Después de vacilar un instante, Kim Donghwa entreabrió la puerta. Al mismo tiempo, la blanca mano de Wi Woori apareció repentinamente frente a él. Al parecer también se había raspado la palma, pues Wi Woori se había colocado la venda a medias y ahora lo miraba como pidiéndole que terminara de hacerlo por él.

—¿Y tu rodilla?

—La rodilla solo quedó moreteada, pero esto me arde.

—Vaya talento el tuyo, cayéndote como un niño.

—Soy un niño, ¿y qué?

Kim Donghwa presionó suavemente los labios fruncidos de Wi Woori y terminó de colocarle la venda con cuidado. Después de pasar varias veces el pulgar sobre ella para asegurarse de que estuviera bien adherida, Wi Woori se limitó a contemplarla, absorto en sus pensamientos.

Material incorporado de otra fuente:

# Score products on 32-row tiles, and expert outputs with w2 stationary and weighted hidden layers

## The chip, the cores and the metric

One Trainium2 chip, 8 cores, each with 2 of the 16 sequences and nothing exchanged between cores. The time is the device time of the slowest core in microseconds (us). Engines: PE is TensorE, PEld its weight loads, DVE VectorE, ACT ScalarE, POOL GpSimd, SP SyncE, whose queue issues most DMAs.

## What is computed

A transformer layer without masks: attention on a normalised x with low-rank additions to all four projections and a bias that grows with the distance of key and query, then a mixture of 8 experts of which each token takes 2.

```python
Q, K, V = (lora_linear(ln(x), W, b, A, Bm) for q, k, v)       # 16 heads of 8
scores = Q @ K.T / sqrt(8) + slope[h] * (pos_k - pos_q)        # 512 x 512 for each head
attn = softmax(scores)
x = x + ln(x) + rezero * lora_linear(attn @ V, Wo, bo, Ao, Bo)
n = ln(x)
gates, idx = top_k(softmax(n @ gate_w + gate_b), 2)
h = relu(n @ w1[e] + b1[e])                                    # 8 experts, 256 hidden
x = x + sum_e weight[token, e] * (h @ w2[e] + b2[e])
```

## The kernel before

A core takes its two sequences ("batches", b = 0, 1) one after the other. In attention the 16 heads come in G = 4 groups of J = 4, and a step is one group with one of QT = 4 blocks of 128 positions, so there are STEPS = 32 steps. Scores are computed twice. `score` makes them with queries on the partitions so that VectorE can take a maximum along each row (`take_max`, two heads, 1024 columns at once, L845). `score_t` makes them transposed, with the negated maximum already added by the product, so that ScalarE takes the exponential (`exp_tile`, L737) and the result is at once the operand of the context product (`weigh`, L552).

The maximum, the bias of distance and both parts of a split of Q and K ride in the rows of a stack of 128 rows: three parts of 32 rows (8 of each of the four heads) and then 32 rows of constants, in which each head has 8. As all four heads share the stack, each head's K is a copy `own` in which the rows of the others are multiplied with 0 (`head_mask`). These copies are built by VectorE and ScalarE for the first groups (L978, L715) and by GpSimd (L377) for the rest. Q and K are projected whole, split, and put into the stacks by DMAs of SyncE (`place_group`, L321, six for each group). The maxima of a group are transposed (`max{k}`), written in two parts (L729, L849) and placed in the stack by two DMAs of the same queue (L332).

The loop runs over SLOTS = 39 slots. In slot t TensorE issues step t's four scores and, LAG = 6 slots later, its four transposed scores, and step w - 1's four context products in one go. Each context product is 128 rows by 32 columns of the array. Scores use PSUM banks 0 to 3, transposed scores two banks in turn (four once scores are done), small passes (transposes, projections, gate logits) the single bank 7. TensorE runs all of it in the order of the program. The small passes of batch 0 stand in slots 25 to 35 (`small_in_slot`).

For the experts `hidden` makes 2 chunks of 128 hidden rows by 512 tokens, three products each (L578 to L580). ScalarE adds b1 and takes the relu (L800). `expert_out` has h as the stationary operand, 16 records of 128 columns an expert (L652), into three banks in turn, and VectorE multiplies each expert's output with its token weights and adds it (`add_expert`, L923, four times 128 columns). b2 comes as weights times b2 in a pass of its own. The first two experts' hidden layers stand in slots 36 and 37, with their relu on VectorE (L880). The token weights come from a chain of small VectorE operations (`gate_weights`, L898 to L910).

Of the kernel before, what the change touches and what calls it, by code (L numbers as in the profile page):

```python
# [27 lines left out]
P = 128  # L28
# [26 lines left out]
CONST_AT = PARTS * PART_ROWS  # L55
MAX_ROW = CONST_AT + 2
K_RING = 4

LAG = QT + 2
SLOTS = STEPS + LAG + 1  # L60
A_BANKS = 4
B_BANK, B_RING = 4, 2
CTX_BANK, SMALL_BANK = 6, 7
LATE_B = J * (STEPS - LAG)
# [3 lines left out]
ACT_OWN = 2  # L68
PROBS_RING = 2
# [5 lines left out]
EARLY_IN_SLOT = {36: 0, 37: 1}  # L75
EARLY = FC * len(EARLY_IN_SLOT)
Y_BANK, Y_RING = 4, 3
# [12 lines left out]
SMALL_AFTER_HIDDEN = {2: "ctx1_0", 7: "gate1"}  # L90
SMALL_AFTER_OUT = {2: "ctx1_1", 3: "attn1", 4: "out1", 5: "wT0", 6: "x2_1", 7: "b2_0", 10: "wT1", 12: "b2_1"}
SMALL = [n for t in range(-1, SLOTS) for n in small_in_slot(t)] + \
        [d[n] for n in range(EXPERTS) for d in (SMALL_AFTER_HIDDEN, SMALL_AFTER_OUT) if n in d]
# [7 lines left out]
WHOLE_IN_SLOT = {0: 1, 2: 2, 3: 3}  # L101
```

Entonces, de repente, alzó la mirada hacia él. En cuanto sus ojos se encontraron, Wi Woori tragó saliva.

—…Acércate un poco.

—¿Y ahora por qué?

Aunque respondió con indiferencia, Kim Donghwa se acercó como si estuviera hechizado. Por alguna razón, las mejillas ligeramente sonrojadas de Wi Woori le parecieron bonitas de repente. Lo contempló distraídamente mientras se acercaba un poco más.

—…!

Sus labios se encontraron en un beso fugaz.

Sorprendido, Kim Donghwa abrió mucho los ojos. Ni siquiera tuvo tiempo de reprenderlo y preguntarle qué estaba haciendo. Wi Woori, después de soltar un rápido «Buenas noches», ya había desaparecido como una exhalación, dejando a Kim Donghwa sintiendo cómo todos sus nervios parecían saltar desde sus labios.

—…

Kim Donghwa se tocó los labios inconscientemente.

Si unos labios con los que había convivido toda su vida de pronto le parecían tan desconocidos como los de otra persona, ¿significaba que se había vuelto loco…?

Aun así, se sentía bien y terminó sonriendo.

Había compartido un beso de buenas noches con Wi Woori.

Las puntas de las orejas de Kim Donghwa se encendieron de un rojo intenso. Por alguna razón, sentía un hormigueo que se extendía hasta las terminaciones nerviosas de las puntas de sus dedos.